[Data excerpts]
====================
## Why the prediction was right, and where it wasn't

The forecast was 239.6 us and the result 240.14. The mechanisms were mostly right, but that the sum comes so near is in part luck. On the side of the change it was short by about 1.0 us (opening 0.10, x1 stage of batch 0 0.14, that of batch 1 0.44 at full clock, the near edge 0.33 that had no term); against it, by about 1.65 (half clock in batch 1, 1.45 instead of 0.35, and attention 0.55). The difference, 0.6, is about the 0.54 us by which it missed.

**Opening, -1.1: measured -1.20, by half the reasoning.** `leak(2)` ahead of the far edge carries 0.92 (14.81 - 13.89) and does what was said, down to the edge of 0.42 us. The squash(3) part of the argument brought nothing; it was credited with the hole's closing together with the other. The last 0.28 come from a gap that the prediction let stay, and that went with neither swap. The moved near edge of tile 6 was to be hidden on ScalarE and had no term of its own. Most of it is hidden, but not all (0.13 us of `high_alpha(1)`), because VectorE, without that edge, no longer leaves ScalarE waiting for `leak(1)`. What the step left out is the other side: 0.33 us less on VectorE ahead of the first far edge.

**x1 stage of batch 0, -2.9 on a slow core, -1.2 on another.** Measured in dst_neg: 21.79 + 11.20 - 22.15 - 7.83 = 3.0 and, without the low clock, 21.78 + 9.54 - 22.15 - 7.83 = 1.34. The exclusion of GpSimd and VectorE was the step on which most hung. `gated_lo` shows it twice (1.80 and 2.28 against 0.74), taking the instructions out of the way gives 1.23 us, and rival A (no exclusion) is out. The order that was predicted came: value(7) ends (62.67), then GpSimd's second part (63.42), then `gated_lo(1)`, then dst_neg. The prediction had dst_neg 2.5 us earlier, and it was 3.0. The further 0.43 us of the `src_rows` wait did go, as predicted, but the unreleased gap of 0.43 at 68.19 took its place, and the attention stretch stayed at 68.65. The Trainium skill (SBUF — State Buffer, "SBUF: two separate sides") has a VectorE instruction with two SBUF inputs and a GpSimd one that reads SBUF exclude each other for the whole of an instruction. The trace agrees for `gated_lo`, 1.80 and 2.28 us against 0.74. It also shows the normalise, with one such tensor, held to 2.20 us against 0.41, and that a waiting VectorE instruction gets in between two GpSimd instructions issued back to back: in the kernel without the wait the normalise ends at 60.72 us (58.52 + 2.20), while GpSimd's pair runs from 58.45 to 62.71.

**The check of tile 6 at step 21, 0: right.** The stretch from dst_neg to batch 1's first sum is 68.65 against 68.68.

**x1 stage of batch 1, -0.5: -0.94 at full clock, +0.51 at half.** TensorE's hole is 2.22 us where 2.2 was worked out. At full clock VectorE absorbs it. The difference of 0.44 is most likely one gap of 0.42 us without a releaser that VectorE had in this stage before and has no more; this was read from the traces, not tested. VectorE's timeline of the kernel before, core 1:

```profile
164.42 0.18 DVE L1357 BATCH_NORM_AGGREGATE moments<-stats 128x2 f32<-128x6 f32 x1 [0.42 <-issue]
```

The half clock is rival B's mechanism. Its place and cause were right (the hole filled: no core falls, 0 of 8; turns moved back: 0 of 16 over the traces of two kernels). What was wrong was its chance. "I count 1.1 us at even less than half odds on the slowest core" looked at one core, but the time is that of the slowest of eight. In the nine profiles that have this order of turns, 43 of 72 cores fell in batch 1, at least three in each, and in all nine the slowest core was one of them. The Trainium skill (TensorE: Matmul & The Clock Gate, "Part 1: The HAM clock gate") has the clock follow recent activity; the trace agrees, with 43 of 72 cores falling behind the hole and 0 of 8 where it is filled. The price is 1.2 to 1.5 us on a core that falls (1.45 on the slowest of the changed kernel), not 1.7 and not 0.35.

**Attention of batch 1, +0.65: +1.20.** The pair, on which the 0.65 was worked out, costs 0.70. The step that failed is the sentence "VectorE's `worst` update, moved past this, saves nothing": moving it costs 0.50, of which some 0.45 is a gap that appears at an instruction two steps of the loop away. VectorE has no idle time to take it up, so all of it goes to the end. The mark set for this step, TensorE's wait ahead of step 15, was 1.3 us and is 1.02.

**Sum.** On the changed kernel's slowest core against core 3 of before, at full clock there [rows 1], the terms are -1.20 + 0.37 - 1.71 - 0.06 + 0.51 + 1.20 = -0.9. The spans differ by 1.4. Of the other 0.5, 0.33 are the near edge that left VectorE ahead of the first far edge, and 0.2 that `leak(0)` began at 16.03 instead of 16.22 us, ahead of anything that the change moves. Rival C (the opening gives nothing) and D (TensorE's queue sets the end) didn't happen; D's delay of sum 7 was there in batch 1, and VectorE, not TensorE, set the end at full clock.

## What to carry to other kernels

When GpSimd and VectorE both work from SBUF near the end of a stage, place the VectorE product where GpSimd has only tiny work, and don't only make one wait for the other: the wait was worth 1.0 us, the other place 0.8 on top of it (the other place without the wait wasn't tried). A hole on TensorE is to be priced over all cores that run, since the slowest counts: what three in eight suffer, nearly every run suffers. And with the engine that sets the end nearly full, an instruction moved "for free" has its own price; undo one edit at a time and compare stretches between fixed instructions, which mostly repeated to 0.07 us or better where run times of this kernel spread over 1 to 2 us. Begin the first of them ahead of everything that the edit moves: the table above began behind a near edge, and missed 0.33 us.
====================
▶ [What to produce]:
Using the string "less" as the search term, count the lines of the data above that hold it and report that number alone.

▶ [Answer for this exercise]:
2